MARCH 26
1892 – BIRTH OF PAUL DOUGLAS, ECONOMIST, US SENATOR, QUAKER
Douglas was a prominent University of Chicago economist who helped develop “A Program for Monetary Reform” in 1939 — sent to President Roosevelt as a means to end the Great Depression. More than 230 economists from 150 universities approved it without reservations while an additional 40 supported it with some reservations.
In assessing the problem of the day, the PMR states, “If the purpose of money and credit were to discourage the exchange of goods and services, to destroy periodically the wealth produced, to frustrate and trip those who work and save, our present monetary system would seem a most effective instrument to that end.” It also stated monetary systems based on a gold standard “has had…disastrous results all over the world.”
The PMR called for government creation and maintenance in the quantity of money. “Our own monetary policy should…be directed toward avoiding inflation as well as deflation, and in attaining and maintaining as nearly as possible, full production and employment.” The plan also called for eliminating fractional reserve lending – the process of banks loaning multiple times the amount of money in their possession. Back in the 1930’s the reserved requirement was 5:1. Today it’s 9:1. Some of the major banks involved in the economic collapse of 2007 had ignored this law and were loaning out 50 times their reserves. The PMR called for a 100% reserve requirement – banks could only lend the amount of money they possessed.
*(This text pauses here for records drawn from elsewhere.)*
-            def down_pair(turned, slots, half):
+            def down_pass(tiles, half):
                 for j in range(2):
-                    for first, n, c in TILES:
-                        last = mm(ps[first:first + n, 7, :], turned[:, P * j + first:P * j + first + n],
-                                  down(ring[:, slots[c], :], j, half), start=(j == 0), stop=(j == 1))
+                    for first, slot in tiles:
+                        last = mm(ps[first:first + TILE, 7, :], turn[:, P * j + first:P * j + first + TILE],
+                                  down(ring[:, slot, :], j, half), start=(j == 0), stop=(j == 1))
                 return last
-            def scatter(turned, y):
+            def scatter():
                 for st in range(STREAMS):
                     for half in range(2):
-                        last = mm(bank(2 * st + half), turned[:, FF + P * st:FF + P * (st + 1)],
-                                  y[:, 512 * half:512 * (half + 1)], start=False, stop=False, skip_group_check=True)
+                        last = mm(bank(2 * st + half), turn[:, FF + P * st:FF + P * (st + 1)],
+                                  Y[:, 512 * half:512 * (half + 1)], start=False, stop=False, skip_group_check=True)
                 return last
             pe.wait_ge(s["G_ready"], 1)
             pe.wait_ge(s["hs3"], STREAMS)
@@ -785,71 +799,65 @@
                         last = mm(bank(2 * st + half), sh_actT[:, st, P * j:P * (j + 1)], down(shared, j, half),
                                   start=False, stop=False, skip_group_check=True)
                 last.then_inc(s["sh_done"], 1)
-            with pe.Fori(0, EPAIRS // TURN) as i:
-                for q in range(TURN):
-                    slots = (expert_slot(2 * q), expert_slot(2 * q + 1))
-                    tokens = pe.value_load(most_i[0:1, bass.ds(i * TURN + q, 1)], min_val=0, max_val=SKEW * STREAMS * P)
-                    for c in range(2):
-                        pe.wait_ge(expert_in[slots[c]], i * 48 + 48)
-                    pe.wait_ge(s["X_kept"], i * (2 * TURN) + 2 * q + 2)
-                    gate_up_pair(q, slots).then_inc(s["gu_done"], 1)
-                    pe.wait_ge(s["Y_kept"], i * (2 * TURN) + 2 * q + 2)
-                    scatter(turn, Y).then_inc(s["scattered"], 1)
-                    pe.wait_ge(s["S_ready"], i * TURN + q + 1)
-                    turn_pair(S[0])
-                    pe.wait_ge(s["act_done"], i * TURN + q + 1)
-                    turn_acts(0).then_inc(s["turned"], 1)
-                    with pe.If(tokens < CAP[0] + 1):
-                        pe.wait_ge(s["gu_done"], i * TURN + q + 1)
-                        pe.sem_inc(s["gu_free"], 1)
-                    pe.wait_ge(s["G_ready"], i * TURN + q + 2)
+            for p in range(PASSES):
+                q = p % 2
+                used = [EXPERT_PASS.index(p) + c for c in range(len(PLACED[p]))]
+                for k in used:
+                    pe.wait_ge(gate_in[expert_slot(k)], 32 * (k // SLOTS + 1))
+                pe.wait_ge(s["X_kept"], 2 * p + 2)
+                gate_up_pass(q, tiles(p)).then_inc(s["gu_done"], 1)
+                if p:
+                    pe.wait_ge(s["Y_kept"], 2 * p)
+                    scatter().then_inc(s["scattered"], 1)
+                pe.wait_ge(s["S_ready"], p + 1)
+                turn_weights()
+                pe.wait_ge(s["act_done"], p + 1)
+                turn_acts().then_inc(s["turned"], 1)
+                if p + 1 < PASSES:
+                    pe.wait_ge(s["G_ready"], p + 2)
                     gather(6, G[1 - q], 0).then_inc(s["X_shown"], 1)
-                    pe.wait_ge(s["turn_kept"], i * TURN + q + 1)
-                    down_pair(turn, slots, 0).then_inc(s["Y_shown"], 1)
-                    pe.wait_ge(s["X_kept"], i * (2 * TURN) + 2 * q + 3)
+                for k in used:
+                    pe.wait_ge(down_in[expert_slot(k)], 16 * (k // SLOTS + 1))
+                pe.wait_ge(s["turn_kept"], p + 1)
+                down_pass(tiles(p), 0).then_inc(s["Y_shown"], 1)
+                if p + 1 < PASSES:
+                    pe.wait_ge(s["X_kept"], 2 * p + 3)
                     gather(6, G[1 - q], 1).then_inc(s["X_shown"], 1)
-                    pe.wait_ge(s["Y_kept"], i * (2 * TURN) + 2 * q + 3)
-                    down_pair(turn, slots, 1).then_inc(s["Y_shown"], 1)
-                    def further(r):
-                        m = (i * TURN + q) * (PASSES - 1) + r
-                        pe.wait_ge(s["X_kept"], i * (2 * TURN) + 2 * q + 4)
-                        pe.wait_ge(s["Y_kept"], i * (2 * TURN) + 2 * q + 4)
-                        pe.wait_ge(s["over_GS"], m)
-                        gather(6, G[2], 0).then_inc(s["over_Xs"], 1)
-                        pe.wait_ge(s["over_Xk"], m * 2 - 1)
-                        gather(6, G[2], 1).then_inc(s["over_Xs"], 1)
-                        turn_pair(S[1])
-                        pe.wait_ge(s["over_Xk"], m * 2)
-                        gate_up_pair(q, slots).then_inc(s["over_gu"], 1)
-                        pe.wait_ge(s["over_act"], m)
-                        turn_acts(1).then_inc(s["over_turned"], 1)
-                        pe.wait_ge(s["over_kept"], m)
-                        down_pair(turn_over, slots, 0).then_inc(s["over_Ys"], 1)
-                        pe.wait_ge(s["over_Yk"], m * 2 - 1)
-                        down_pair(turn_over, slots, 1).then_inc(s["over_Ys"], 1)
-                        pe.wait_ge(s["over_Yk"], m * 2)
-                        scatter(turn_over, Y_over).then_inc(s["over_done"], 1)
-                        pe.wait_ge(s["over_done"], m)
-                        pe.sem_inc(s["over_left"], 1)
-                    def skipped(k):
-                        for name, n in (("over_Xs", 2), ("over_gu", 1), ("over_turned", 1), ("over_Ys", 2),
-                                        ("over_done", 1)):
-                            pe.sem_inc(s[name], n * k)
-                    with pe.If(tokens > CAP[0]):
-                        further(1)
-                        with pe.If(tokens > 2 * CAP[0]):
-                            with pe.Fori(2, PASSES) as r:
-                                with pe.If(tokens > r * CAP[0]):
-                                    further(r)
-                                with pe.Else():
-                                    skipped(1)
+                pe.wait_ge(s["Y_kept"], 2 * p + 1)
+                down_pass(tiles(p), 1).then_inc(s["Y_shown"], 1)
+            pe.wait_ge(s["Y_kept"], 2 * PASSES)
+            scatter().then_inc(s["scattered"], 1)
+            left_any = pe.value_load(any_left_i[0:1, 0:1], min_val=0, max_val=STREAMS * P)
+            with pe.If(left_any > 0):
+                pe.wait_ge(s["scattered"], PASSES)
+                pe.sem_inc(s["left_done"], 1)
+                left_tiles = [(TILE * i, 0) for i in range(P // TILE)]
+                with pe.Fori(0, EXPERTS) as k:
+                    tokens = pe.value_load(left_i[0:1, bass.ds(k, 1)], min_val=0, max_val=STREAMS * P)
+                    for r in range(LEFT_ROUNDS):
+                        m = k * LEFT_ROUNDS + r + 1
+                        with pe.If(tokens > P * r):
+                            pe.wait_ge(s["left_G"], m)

The document goes on, “In early times the creation of money was the sole privilege of the kings or other sovereigns – namely the sovereign people, acting through their Government. This principle is firmly anchored in our Constitution and it is a perversion to transfer the privilege to private parties to use in their own real or presumed interest. The founders of the Republic did not expect the banks to create the money they lend. “
Their plan to reduce the national debt was simply to have the government purchase government bonds with new US debt-free money.
2021 – “SUBSIDIES ARE BUILT INTO THE EXISTING BANK SYSTEM” POSTED COLUMN
“Most of the money in circulation is created by private banks, and those banks create money when they grant loans…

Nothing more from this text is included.